Y ahora, antes de donar el libro a una biblioteca, va a perpetrar el sacrilegio. Tacha la respuesta de Pinocho y en su lugar escribe lo que siempre pensó que el muñeco debió contestar:

-De acuerdo, señora hada, he sido malo. Pero no veo bien que, habiéndome prohibido mentir, me haya hecho creer que usted había muerto. Me parece muy mal que, después de haber dispuesto que mi nariz creciera cada vez que yo mentía, me haya engañado de este modo. No entiendo que, habiendo ordenado a un niño (¡qué digo a un niño, a un trozo de madera!) decir siempre la verdad, incumpla usted sus propias reglas.

1.12.09

En su piel

Te han detenido por tu origen, tu raza.

Te han llevado a la cárcel.

Te han trasladado luego a un recinto rodeado de alambradas.

Te han alojado en un barracón, con otros hombres como tú hacinados en catres de tres pisos.

Te han forzado a trabajar doce horas diarias, pese al hambre y el frío.

Te han obligado a aparentar fortaleza porque es la única forma de conservar la vida.

Cuando han visto que escupías sangre te han llevado delante de un médico.

Te ha examinado, ha escrito algo en un papel y te han sacado de allí.

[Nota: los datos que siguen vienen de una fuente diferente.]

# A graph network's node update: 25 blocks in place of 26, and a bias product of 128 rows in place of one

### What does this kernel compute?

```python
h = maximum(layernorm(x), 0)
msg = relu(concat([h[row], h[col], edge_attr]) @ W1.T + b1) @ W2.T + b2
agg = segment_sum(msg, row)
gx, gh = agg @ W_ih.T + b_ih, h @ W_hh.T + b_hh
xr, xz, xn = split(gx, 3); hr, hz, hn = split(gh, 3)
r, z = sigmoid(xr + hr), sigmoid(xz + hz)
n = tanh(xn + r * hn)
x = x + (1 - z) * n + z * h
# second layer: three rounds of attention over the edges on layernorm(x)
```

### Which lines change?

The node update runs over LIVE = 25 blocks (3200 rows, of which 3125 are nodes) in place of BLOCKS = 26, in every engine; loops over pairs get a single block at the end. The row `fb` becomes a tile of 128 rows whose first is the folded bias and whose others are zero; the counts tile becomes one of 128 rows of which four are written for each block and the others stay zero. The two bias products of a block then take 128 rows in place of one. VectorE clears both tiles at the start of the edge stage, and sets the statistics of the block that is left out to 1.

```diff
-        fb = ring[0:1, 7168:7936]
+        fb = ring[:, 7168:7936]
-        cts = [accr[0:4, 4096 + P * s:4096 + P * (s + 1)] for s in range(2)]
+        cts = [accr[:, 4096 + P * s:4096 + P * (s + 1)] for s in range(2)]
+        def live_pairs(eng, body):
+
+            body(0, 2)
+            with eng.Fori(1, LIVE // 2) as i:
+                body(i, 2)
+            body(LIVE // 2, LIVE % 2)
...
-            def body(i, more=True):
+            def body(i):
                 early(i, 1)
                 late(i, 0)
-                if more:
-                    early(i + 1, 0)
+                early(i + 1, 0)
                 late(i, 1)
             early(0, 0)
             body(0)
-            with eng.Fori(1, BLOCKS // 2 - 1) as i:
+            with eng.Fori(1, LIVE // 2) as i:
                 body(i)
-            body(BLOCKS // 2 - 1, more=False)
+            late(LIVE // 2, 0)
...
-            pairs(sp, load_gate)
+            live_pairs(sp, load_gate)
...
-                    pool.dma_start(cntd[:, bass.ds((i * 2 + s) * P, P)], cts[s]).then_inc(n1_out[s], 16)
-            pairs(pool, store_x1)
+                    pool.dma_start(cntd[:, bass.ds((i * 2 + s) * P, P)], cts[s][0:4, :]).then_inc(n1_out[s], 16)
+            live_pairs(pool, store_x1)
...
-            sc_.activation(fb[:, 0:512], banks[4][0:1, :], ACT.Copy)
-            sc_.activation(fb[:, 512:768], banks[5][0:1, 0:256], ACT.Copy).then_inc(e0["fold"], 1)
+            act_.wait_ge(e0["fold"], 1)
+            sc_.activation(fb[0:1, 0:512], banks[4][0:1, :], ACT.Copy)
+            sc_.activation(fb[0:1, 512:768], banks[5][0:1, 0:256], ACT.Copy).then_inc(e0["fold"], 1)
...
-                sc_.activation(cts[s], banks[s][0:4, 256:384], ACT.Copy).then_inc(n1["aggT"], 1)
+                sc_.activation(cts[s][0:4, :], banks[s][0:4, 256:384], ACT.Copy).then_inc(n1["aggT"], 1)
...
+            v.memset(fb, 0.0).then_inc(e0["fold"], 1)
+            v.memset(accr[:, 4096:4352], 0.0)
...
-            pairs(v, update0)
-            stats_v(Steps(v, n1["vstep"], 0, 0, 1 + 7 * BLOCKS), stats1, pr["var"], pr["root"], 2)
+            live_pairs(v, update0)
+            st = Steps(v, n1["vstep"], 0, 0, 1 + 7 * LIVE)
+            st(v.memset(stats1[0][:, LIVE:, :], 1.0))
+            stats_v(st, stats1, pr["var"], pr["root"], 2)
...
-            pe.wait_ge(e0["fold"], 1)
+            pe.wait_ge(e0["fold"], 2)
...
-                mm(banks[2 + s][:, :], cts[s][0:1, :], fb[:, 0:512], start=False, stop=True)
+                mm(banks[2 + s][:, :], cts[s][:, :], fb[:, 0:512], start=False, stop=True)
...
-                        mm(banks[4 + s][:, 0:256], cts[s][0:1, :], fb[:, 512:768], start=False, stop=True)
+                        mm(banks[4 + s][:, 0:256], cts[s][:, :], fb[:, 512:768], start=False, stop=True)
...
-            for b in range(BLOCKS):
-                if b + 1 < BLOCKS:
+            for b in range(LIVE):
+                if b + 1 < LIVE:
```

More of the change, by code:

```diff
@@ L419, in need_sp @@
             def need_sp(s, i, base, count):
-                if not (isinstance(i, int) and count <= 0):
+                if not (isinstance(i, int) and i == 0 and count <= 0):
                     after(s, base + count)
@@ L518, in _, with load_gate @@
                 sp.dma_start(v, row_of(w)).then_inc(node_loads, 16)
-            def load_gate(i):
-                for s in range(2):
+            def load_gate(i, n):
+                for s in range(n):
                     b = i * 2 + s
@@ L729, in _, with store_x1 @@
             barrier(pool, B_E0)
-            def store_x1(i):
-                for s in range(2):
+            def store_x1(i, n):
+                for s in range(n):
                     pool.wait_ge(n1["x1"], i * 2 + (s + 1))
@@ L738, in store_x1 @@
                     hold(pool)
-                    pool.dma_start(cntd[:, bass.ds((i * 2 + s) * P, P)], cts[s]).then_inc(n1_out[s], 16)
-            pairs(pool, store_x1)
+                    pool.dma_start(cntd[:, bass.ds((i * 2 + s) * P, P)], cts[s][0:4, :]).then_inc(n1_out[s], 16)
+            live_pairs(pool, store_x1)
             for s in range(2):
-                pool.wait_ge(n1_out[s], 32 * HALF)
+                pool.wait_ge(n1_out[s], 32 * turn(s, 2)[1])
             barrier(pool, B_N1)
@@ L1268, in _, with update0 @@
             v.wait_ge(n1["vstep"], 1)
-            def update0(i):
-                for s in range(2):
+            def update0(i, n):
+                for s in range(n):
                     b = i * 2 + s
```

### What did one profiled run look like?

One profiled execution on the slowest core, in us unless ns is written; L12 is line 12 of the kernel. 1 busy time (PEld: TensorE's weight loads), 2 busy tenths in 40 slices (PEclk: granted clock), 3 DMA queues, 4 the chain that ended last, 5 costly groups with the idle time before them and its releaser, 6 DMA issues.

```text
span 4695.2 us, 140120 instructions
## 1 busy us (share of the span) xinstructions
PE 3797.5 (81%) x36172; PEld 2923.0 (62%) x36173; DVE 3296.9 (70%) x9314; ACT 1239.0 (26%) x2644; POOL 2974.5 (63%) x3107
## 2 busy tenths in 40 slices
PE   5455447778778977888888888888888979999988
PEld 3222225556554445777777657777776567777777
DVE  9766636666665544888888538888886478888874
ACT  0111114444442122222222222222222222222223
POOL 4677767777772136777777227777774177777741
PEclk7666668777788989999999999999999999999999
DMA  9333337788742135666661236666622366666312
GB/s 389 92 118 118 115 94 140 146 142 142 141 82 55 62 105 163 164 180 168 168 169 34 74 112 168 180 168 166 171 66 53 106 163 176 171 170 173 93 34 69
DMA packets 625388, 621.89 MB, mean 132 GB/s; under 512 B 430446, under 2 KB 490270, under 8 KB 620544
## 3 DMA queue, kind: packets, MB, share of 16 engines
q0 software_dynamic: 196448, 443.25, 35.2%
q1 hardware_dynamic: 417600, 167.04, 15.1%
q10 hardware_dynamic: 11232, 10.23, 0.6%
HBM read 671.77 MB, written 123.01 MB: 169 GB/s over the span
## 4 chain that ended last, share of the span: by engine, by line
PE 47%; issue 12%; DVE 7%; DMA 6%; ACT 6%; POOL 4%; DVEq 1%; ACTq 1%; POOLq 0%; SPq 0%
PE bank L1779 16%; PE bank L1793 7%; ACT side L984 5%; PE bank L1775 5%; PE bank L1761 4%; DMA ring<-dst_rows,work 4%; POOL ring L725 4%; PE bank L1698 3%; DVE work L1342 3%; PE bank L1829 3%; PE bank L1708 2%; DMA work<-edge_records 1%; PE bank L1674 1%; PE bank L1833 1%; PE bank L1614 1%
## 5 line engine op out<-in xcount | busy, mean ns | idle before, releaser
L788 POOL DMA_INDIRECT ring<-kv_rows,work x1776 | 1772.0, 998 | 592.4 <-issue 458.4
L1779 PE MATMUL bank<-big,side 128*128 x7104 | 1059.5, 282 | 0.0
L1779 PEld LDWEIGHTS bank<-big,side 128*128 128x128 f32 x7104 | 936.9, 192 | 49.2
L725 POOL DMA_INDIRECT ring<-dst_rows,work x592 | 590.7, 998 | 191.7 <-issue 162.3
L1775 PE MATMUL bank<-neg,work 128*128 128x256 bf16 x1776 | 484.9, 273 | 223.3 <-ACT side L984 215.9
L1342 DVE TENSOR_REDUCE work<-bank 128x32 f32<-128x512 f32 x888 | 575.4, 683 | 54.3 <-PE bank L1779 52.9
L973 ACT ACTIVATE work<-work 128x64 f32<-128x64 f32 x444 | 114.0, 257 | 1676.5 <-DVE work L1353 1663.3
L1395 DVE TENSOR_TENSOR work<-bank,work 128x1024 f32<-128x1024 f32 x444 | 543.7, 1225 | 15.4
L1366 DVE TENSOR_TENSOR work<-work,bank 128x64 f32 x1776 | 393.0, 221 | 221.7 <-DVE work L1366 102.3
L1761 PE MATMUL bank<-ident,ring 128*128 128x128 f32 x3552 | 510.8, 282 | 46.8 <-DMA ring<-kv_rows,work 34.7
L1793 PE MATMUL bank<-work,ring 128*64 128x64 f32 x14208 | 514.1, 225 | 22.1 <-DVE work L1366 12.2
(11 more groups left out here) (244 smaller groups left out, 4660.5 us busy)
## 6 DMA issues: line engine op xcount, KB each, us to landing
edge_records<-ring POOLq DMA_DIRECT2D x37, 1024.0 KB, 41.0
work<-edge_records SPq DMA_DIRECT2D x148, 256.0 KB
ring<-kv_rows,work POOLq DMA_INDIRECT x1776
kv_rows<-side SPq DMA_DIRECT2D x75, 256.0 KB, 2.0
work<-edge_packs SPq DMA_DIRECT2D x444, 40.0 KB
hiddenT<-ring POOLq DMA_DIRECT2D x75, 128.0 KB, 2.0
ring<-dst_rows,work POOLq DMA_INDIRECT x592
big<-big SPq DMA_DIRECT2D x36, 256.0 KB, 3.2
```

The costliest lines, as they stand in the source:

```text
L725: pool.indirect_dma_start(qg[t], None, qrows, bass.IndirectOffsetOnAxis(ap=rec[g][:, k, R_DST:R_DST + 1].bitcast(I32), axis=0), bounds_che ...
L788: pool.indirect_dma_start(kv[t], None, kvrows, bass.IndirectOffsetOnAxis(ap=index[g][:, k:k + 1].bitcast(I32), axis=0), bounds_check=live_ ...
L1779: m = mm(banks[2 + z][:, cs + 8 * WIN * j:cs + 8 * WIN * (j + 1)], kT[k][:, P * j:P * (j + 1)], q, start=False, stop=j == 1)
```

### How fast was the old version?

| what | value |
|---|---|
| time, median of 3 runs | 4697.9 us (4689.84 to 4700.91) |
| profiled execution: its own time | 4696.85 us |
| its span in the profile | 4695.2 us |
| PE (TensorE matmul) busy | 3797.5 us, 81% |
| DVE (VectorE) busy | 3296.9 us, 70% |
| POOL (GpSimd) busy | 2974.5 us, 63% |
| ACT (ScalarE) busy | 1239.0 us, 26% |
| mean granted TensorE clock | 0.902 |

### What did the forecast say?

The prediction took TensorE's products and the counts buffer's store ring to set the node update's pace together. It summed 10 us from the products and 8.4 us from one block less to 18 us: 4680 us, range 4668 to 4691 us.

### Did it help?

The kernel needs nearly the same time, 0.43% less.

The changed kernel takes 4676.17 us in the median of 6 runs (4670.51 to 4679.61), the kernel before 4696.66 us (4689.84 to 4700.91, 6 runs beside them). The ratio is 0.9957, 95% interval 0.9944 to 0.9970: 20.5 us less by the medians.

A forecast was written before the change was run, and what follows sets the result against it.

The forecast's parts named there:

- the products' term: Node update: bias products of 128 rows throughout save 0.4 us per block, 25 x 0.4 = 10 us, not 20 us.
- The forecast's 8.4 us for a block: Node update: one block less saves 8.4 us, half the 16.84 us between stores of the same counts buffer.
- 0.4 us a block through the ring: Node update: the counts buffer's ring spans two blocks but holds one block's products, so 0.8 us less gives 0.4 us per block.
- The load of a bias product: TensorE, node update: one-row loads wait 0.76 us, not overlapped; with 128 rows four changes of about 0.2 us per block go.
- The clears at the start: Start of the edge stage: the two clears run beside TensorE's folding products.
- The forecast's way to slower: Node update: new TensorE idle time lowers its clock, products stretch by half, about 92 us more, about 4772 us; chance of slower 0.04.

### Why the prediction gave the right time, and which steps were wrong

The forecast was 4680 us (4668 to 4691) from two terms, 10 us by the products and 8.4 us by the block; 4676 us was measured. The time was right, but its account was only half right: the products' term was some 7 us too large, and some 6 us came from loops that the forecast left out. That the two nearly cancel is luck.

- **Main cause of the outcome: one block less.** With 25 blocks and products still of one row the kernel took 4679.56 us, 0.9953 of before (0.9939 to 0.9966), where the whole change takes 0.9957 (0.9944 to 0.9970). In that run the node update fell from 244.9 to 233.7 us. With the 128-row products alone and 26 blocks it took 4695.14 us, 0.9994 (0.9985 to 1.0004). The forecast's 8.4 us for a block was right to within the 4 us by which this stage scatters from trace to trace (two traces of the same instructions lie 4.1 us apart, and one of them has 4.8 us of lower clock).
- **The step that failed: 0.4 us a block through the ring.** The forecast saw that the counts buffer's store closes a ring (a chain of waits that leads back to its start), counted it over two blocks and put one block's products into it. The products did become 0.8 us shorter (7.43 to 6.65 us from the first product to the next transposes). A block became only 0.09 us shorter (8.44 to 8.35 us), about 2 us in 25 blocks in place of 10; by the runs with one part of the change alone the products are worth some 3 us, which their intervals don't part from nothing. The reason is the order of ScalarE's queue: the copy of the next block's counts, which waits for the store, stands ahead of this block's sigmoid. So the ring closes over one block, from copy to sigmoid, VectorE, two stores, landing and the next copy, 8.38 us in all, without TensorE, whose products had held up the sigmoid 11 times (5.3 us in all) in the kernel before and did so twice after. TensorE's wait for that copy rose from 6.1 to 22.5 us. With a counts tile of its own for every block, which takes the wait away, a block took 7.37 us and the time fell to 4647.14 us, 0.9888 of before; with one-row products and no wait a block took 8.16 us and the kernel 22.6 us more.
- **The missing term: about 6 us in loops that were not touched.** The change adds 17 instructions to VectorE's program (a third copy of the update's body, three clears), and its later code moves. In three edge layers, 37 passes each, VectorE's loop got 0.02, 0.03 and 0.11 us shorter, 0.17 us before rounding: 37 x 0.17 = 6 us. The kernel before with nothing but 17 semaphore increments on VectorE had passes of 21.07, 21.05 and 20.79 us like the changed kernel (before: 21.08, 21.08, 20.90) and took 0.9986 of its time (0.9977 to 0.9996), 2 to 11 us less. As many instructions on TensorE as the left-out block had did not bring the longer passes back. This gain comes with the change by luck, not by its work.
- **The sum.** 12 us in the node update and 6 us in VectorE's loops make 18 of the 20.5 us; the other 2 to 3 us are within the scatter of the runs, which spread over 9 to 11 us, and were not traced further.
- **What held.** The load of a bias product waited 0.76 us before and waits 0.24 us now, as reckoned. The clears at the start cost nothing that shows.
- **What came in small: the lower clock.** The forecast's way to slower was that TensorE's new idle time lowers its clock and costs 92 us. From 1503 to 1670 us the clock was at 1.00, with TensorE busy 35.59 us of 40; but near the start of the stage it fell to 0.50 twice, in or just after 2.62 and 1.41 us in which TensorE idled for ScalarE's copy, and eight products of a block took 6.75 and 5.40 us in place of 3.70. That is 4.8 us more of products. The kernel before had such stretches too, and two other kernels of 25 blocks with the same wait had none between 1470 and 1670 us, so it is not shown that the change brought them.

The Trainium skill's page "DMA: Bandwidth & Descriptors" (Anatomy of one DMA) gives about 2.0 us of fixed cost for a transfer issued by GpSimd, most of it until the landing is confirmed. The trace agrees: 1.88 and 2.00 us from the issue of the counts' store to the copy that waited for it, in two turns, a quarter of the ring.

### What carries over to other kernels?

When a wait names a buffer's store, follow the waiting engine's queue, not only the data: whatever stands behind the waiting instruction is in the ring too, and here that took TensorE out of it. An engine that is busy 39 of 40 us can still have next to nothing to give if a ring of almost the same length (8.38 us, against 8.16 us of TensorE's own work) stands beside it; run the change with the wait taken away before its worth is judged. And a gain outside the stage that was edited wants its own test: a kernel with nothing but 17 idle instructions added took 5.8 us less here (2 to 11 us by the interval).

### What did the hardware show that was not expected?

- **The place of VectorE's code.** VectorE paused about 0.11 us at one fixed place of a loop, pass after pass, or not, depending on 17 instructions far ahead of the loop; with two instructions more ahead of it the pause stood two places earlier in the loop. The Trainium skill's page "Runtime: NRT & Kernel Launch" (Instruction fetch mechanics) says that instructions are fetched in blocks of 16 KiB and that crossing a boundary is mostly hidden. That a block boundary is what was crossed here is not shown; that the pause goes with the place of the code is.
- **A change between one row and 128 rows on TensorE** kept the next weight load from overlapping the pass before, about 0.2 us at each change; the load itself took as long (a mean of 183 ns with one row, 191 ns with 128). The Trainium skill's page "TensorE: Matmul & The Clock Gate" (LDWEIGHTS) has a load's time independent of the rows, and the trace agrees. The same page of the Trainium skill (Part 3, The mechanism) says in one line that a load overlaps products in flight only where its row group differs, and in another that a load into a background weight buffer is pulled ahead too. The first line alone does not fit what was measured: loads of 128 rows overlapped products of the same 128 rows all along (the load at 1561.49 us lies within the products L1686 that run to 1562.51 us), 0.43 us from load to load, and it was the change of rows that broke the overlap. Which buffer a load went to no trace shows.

Ahora te están conduciendo a otro sitio. Ya te imaginas dónde.

Pero no, no es así. Todo esto es real, pero no te ha pasado a ti, ni a mí, sino a otra persona. A otras personas.

La ruleta del “quién naces - cuándo naces - dónde naces” designó otras víctimas. (¿No es el azar quien hace nacer de una raza o de otra, en Alemania o en España, en 1910 ó en 1980…?)

Qué alivio que no hayamos sido nosotros. Podríamos haberlo sido –haber estado allí, ser ellos- pero no.

Qué suerte la tuya y la mía. Qué gran suerte, ¿verdad?